W mińskiej Budowlance

Na zaproszenie trenera Mazovii Janusza Puchalskiego do Mińska Mazowieckiego przyjechał były piłkarz warszawskiej Legii Cezary Kucharski - „Kucharz”. Przybyła na spotkanie ze sportowcem młodzież zapełniła całą aulę Budowlanki

Kucharz królewski

W mińskiej Budowlance / Kucharz królewski

Kucharski okazał się nie tylko świetnym piłkarzem, ale i mówcą z dobrą kondycją. Wyczerpująco i ciekawie odpowiadał na pytania uczniów przez cały mecz, czyli przez pełne 90 minut. A pytania były różne, np. o politykę. Ekspiłkarz na razie tym tematem nie będzie się zajmował: - Może kiedyś - mówi - ale wcześniej chciałbym zdobyć wykształcenie. Polityk powinien być wykształcony, niestety, samo doświadczenie życiowe nie wystarcza - mówił do młodych słuchaczy. Uczniowie pytali też o idoli piłkarza z dzieciństwa. - Moimi byli Dariusz Dziekanowski grający w Legii Warszawa, a teraz asystent trenera Benhakkera oraz Diego Maradona, którego uważam za najlepszego piłkarza w historii, mimo jego osobistych problemów.
„Kucharz” tłumaczył też zgromadzonym w auli, iż najważniejsza w życiu, nie tylko sportowym, jest motywacja i dążenie do zrealizowania dalekosiężnych planów.

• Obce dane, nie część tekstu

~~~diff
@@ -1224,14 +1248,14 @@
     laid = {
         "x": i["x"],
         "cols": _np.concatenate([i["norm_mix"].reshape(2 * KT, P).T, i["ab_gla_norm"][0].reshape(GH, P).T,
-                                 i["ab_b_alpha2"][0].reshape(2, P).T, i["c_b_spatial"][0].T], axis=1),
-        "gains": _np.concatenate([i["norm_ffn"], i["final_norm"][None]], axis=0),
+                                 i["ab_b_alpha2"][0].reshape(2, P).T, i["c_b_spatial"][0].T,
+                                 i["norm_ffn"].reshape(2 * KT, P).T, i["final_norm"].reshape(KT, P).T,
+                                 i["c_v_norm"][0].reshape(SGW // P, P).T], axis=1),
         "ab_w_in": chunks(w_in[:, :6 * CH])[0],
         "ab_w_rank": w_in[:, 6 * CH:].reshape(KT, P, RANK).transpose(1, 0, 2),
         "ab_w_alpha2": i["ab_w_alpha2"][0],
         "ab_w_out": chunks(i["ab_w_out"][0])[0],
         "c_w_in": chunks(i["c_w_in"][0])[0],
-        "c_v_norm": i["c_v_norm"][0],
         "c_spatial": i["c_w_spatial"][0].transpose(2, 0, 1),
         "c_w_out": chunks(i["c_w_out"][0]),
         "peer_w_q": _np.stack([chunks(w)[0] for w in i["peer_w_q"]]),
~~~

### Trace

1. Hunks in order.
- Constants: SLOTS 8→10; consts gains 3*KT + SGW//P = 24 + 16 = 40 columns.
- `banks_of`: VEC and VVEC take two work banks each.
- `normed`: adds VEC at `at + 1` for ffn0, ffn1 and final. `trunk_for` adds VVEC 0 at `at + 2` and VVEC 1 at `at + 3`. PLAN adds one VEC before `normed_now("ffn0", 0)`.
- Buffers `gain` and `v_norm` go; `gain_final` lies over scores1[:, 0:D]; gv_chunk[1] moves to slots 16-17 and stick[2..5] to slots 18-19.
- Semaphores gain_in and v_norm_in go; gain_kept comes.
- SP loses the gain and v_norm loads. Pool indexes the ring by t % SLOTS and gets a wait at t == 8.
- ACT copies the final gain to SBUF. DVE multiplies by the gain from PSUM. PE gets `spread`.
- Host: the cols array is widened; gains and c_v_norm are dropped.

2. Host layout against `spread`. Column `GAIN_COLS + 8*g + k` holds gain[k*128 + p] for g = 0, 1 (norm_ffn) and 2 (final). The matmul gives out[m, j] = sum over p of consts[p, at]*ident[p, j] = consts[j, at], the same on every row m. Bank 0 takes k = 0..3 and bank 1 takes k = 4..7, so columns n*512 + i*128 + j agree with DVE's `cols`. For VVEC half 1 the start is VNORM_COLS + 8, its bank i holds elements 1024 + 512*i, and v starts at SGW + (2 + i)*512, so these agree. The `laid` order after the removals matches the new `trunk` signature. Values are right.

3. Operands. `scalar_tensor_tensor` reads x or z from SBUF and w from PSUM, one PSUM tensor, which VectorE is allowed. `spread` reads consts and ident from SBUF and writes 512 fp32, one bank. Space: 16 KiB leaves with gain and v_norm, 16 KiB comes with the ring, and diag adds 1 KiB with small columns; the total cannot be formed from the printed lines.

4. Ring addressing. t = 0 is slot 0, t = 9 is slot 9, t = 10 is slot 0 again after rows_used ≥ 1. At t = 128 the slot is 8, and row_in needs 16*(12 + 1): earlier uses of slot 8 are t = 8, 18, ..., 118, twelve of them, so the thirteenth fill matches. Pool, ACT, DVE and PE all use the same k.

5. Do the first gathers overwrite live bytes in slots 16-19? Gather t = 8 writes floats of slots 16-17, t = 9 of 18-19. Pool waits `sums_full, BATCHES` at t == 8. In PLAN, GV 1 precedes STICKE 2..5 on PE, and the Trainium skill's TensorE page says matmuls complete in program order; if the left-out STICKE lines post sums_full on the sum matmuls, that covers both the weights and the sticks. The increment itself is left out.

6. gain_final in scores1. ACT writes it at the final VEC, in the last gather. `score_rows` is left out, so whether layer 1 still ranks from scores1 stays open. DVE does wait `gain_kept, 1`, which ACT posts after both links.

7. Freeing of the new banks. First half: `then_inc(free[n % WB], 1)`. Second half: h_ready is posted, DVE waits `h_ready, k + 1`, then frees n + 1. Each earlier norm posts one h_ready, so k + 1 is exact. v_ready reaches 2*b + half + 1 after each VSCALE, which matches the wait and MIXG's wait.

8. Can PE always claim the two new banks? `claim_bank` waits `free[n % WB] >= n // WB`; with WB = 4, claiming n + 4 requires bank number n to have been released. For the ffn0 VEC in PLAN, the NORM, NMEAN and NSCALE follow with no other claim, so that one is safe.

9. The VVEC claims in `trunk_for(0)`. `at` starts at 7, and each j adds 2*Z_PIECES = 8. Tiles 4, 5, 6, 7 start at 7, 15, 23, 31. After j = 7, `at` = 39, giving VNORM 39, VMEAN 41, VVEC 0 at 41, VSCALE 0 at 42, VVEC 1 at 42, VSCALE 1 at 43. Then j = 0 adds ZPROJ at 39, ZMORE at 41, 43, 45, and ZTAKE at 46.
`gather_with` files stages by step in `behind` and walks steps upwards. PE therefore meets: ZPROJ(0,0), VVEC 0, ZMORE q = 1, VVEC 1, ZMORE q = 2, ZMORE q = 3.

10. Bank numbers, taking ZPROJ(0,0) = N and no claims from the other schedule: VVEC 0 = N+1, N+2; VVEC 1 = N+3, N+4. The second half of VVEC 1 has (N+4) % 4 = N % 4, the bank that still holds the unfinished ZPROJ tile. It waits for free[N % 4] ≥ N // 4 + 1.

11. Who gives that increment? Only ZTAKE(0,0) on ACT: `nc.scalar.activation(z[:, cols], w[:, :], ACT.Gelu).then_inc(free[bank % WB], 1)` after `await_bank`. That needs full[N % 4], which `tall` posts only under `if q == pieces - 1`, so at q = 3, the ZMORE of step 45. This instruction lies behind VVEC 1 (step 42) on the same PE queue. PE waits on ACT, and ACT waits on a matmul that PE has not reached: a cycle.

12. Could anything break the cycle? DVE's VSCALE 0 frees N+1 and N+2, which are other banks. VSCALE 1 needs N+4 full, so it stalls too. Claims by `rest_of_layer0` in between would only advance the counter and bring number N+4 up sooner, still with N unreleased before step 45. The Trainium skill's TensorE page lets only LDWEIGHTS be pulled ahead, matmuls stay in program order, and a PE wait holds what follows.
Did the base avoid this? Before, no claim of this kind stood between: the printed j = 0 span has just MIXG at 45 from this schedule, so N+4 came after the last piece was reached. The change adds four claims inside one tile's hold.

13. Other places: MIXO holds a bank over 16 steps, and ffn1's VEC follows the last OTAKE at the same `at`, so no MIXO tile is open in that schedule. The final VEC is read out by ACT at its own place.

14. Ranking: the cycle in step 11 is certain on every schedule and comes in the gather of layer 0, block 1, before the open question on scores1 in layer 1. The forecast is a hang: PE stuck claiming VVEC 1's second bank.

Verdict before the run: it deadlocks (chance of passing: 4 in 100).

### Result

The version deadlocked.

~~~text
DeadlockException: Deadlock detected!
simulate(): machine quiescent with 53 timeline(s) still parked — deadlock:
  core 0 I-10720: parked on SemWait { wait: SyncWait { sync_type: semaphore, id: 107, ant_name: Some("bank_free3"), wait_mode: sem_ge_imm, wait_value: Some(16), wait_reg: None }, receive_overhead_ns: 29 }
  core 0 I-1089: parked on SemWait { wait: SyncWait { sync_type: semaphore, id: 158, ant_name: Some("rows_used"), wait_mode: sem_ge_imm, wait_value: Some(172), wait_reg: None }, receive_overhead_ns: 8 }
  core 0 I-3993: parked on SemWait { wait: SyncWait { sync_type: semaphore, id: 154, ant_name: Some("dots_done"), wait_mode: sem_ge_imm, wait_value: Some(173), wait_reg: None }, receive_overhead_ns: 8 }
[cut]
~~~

Jak podkreślał, najbardziej lubił trenerów surowych i wymagających, ale sprawiedliwych - tacy ludzie najlepiej motywują do pracy. Nie obyło się też bez pytań o stan obecny polskiej piłki nożnej. Według Kucharskiego Legia nie ma szans, przy niskiej intensywności treningów, odnieść większych sukcesów w starciu z zespołami zachodnimi. - Jak się zmobilizują, to w najbliższym meczu z Austriakami jakoś sobie poradzą, ale raczej na tym zakończą - mówił ekslegionista. Sam jednak przyznaje, że często pojawiająca się w jego ustach krytyka warszawskiego zespołu, to chęć lepszego zmotywowania byłych kolegów. Okazało się, że odważniejsze w zadawaniu pytań były dziewczyny. Uczennica klasy wojskowej pytała Cezarego, czy pije piwo Królewskie, bo przecież biegał z logo tego browaru na koszulce, a jeśli tak, to czy pije dla dobra zespołu, czy dla przyjemności. Piłkarz odparł przewrotnie, że kiedyś jego sąsiadem był prezes pewnego browaru i aby zrobić mu przyjemność, pił tylko produkty jego firmy. Kiedy jednak logo browaru pojawiło się na koszulkach klubu z Łodzi, przeważył patriotyzm lokalny.
Po 90 minutach pytań nadszedł czas dogrywki - piłkarz przez ponad kwadrans rozdawał autografy wszystkim, którzy chcieli. Nawet dziewczynom, które pytały kolegów: - Ty, a kto to jest?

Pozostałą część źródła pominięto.